Task details
Using the data below, copy each line that includes the word "einsum".

Task material
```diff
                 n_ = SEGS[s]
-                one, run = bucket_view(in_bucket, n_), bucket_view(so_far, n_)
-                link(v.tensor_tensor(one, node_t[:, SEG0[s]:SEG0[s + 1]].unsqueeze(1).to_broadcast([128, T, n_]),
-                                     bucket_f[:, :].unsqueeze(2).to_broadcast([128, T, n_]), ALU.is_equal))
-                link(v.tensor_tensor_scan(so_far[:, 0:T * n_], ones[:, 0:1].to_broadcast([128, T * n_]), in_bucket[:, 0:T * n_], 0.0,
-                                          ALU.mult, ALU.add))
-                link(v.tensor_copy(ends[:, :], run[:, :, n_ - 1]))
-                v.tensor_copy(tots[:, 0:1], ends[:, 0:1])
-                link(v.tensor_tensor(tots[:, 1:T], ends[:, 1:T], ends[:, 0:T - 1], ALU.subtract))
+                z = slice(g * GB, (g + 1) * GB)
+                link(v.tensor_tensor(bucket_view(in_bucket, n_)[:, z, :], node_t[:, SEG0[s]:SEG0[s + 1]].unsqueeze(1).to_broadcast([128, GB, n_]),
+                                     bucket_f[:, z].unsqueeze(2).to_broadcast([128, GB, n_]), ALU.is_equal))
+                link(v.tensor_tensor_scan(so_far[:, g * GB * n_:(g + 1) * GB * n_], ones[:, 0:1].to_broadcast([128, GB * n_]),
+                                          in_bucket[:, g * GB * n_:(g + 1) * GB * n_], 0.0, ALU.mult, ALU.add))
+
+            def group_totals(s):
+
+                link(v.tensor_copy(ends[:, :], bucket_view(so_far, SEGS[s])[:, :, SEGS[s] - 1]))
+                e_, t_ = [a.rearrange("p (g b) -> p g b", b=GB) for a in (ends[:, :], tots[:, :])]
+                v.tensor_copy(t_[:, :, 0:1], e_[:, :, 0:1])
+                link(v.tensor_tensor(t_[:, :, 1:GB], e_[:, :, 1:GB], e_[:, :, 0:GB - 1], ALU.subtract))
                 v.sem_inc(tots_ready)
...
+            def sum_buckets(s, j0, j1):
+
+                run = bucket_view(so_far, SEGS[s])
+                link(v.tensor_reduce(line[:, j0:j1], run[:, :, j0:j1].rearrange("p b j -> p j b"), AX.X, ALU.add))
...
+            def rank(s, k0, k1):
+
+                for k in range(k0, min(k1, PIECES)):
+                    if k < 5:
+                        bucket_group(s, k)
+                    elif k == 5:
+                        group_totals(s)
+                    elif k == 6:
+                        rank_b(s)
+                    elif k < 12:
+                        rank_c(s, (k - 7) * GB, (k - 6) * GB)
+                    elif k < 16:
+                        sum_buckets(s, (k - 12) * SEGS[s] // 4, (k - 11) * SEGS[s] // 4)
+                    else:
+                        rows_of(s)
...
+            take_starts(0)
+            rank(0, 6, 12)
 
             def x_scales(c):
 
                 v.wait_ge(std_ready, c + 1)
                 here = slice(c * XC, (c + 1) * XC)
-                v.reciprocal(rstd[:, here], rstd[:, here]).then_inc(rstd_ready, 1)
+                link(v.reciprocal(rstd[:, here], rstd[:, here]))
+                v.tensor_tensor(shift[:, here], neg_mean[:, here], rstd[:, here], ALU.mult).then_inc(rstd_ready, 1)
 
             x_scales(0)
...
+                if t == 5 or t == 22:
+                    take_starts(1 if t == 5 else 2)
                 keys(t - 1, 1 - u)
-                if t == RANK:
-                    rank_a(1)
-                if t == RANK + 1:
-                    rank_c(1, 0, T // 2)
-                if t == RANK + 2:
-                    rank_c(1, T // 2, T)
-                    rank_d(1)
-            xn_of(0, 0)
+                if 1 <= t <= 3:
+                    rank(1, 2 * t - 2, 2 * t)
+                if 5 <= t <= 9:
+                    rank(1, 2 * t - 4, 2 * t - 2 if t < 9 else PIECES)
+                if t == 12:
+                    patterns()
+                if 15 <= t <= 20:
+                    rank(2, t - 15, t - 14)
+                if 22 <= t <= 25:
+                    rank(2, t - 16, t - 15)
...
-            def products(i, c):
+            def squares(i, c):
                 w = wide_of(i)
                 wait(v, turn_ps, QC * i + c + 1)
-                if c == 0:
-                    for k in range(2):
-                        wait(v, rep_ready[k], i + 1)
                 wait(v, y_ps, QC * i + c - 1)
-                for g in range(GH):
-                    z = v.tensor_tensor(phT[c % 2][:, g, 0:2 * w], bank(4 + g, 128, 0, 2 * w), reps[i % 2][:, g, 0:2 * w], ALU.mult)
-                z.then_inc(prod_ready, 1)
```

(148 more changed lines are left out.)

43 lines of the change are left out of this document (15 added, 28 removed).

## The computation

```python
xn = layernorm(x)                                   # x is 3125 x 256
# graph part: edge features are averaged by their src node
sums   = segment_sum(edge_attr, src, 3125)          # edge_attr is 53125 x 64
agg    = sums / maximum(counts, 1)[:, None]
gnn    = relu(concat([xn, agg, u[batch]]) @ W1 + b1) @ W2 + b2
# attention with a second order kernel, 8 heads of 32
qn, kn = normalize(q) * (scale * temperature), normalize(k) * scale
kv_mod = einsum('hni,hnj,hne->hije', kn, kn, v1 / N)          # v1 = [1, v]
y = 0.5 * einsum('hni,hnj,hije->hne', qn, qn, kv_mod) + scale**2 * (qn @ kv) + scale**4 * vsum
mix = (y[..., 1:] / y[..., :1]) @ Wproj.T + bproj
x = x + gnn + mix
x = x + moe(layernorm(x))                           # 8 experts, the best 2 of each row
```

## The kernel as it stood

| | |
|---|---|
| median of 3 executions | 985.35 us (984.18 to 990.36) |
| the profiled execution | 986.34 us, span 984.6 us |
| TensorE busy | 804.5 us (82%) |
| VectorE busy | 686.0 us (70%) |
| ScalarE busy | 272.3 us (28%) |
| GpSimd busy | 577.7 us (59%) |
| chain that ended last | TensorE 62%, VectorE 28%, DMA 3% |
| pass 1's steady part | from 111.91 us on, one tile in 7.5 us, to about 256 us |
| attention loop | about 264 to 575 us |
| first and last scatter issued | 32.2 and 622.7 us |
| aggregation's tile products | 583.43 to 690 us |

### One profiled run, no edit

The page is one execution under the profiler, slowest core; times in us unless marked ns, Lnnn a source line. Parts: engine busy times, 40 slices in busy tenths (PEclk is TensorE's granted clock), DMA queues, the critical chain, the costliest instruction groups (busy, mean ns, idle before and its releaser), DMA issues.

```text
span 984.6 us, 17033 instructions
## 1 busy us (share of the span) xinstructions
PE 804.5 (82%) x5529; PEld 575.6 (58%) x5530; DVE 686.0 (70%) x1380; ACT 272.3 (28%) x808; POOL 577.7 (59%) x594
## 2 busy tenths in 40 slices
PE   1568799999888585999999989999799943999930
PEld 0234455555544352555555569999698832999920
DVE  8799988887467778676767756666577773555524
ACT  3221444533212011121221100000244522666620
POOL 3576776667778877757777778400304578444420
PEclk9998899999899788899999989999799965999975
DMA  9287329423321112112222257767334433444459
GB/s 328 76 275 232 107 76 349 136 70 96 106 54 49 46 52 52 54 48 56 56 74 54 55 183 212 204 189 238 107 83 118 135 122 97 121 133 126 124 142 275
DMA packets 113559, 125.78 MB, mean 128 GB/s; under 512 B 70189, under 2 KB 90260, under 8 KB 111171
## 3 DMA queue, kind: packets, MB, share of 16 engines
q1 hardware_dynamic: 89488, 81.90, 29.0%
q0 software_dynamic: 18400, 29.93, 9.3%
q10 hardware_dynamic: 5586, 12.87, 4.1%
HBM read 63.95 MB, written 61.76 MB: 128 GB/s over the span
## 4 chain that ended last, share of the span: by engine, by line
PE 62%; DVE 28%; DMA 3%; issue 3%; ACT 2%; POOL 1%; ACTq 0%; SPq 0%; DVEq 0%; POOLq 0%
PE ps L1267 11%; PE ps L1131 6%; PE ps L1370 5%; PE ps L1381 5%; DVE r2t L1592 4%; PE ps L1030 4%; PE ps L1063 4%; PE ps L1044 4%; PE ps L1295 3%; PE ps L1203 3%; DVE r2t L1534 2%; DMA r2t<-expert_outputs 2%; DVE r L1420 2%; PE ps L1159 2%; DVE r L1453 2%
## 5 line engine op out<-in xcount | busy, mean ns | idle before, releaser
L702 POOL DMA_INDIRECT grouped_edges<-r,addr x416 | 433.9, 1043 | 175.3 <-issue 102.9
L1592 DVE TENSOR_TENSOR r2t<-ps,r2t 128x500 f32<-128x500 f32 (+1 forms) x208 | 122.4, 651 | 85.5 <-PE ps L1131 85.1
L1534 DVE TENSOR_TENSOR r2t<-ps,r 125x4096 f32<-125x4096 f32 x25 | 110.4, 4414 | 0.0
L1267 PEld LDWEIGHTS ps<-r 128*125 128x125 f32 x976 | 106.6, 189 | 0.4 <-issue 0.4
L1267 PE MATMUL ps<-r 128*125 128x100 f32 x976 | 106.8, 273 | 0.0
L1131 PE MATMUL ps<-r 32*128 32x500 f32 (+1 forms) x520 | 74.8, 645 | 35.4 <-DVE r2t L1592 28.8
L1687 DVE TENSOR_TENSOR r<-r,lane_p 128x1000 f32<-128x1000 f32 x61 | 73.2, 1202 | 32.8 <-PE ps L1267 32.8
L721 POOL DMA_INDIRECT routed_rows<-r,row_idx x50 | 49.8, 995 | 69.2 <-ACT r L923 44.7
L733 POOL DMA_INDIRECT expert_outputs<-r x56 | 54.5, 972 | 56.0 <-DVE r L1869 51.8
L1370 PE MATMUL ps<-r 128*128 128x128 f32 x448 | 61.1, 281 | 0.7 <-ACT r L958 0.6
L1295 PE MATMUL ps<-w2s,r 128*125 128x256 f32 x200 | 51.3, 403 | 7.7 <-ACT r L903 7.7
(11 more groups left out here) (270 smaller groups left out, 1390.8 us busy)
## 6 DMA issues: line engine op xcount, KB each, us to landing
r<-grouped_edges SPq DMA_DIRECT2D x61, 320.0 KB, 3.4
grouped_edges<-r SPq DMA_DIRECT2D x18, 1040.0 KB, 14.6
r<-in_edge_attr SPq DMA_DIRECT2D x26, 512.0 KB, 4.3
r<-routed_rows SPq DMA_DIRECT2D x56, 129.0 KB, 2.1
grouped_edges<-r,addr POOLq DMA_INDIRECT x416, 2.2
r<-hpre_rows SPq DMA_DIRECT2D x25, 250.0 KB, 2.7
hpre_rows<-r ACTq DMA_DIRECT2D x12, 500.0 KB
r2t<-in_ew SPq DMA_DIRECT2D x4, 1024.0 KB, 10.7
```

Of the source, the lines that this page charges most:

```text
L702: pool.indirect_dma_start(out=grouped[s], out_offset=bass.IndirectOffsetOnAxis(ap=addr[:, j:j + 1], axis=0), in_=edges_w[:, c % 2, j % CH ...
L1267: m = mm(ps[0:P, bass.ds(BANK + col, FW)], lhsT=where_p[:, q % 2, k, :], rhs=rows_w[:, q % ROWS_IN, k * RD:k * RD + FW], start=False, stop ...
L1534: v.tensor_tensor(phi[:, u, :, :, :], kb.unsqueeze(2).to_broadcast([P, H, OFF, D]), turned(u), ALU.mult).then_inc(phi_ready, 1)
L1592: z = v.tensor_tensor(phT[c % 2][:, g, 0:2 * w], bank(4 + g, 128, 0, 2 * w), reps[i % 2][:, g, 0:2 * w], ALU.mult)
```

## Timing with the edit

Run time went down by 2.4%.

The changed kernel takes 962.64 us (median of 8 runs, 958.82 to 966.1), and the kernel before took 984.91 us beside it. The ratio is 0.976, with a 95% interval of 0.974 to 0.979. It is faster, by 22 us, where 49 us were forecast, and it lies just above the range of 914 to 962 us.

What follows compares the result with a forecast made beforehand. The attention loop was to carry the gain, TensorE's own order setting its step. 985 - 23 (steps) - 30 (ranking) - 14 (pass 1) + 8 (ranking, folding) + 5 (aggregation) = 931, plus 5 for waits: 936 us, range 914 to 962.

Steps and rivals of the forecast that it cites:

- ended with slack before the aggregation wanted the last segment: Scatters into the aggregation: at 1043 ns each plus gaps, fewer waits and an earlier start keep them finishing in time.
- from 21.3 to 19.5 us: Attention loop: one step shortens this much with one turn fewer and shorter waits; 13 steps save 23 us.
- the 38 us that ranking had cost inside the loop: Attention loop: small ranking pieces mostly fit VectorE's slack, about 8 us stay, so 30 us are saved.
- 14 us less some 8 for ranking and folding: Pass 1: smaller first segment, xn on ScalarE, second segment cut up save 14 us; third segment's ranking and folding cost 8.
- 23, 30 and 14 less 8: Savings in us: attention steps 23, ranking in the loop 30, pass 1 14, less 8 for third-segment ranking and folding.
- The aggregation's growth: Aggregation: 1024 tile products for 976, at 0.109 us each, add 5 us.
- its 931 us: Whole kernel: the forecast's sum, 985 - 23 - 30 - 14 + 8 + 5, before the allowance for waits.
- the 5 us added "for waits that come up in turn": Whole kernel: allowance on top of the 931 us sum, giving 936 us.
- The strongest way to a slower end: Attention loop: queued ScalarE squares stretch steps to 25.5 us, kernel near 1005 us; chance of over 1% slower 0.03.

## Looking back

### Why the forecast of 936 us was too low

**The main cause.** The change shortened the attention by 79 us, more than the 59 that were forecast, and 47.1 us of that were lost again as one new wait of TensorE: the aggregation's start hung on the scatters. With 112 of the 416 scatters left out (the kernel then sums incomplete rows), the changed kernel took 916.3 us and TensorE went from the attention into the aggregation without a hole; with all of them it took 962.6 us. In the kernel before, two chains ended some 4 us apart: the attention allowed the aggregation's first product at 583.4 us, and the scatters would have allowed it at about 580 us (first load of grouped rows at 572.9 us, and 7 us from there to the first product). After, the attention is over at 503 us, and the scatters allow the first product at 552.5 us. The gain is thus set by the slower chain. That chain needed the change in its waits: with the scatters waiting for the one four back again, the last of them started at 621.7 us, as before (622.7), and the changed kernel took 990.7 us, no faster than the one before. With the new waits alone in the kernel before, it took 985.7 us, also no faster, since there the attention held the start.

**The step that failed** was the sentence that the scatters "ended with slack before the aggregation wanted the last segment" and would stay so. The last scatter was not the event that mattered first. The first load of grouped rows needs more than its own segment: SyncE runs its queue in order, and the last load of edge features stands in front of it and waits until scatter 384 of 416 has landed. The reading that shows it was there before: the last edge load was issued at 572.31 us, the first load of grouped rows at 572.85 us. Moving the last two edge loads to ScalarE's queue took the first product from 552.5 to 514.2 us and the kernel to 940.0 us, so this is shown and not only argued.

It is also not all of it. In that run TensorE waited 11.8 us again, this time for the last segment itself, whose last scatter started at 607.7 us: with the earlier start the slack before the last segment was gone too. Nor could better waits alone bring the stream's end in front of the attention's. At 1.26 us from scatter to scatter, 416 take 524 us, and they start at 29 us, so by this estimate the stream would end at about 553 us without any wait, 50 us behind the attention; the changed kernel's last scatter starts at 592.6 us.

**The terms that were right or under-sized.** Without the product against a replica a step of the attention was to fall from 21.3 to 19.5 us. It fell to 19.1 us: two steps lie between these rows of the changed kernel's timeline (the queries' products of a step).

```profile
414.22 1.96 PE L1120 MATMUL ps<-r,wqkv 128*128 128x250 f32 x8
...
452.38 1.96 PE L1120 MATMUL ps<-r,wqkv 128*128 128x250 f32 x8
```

Response below
kv_mod = einsum('hni,hnj,hne->hije', kn, kn, v1 / N)          # v1 = [1, v]
y = 0.5 * einsum('hni,hnj,hije->hne', qn, qn, kv_mod) + scale**2 * (qn @ kv) + scale**4 * vsum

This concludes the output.